Heidi Harley, Meg Harvey
Harley, Heidi and Meg Harvey. 2020. Hiaki ‘echo vowels’ are motivated by phonotactics, but not the way we thought. Proceedings of the 38th West Coast Conference on Formal Linguistics, University of British Columbia.
Publication year: 2020

Previous descriptions of echo vowels in Hiaki have appealed to phonotactic and metrical constraints on [ʔ.C] clusters that trigger the insertion of a copied (‘echo’) vowel (Dedrick and Casad: 28-29). However Hiaki has another robust method of breaking up illegal clusters, using an epenthetic [i]. Instead we propose that the [ʔ] seen in ‘echo’ V1ʔV1 sequences is not in fact a glottal consonant, but a glottal feature that is attached to certain vowels.

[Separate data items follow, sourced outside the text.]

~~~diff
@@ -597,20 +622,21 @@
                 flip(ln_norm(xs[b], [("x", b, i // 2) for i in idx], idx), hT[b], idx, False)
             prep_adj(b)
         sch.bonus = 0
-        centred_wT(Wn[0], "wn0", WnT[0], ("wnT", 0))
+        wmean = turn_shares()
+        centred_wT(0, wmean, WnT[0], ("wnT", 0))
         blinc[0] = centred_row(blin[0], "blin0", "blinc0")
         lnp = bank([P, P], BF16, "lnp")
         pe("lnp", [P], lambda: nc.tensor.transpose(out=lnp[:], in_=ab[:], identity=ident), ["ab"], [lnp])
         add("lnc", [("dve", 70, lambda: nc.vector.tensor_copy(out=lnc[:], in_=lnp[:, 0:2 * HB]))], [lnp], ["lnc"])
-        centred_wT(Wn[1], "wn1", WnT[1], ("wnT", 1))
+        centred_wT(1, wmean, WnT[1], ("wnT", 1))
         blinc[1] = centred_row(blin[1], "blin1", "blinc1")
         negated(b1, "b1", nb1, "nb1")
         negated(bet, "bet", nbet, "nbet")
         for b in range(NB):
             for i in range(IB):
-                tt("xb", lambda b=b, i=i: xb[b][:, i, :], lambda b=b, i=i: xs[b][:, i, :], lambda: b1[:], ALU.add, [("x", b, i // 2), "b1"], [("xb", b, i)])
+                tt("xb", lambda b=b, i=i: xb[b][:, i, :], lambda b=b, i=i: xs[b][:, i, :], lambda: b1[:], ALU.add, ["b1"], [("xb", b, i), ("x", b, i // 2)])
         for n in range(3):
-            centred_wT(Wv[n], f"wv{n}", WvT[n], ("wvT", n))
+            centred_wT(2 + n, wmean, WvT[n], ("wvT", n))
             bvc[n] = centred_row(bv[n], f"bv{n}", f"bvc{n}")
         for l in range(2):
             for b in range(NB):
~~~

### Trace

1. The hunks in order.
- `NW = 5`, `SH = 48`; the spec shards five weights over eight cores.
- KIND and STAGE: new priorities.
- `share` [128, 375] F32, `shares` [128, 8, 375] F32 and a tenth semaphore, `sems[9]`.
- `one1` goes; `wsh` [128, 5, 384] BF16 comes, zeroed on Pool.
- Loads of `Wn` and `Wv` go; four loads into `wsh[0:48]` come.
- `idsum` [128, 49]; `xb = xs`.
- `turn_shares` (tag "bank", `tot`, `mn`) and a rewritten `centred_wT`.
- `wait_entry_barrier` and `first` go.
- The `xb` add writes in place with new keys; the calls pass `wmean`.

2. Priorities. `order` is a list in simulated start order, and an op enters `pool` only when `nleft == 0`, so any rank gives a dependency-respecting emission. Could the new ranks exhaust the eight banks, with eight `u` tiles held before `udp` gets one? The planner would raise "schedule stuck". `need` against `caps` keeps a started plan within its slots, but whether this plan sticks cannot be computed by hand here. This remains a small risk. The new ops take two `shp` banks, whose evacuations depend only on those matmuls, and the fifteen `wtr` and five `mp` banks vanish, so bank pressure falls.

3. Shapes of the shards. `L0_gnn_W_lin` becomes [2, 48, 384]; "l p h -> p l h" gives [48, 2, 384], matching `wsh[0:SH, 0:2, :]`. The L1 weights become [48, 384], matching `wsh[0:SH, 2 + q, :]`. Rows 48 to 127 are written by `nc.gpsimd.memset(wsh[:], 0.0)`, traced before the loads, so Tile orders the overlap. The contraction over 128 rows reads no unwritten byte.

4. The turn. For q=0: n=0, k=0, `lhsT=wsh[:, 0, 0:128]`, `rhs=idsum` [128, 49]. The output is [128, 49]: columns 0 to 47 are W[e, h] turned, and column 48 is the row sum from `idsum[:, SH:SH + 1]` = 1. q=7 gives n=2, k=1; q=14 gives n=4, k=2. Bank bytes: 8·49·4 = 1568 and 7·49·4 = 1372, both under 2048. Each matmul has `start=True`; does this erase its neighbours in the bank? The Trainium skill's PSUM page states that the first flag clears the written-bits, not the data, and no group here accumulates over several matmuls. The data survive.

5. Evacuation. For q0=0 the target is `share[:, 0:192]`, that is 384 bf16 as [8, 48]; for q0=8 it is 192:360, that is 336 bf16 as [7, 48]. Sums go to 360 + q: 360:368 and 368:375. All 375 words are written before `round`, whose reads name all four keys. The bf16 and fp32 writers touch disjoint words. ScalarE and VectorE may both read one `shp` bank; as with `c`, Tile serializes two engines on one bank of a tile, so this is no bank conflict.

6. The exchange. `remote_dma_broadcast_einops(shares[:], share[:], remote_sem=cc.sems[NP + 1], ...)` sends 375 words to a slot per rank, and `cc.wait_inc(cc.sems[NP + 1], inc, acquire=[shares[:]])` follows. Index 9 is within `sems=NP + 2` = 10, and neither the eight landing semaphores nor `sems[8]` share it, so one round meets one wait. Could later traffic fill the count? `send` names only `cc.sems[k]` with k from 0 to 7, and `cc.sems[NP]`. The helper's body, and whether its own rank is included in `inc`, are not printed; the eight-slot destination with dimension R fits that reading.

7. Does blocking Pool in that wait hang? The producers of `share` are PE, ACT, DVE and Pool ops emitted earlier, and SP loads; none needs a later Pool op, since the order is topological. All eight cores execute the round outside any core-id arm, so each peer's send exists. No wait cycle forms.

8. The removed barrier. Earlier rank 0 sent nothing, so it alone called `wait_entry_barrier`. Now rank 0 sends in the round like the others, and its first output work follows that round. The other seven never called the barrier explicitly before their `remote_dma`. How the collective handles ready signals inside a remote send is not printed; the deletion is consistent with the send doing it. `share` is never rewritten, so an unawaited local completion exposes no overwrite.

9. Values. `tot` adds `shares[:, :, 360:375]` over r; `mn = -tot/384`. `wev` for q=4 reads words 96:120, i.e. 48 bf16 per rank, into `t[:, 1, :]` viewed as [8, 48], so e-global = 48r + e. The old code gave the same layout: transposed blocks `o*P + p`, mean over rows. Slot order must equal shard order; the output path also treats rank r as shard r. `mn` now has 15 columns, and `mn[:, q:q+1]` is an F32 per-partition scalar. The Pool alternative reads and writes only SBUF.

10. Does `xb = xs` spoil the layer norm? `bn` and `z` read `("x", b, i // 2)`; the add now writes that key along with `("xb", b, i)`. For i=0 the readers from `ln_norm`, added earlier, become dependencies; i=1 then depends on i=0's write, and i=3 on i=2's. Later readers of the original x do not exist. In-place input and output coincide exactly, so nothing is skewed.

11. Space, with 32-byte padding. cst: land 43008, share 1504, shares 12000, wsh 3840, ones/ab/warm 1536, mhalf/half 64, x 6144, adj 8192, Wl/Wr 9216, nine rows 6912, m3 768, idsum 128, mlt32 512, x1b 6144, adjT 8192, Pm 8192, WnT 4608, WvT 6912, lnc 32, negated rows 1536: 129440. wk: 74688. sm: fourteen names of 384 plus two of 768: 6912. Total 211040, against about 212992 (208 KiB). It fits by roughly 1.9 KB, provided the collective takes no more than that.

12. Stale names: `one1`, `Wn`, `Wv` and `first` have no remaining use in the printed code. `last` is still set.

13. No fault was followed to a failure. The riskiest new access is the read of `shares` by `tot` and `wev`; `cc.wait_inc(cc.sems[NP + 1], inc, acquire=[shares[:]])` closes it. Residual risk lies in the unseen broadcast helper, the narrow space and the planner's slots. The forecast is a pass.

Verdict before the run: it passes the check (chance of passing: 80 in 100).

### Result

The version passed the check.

Depending on its phonological environment, this feature surfaces as either a glottal onset (before a following vowel) or a preglottalized vowel (before a consonant-initial syllable). To support these claims, we a) present syllable-count data indicating that syllables that would be predicted to be disyllabic under an epenthesis analysis are in fact monosyllabic, b) consider how consonant initial morphemes can trigger echo vowels where they are not seen with vowel-initial allomorphs (ex: -u/-wi) and c) finally compare Hiaki and Mayo cognates in which Mayo word has an echo vowel and following consonant (/l/ or /r/) that the Hiaki word lacks.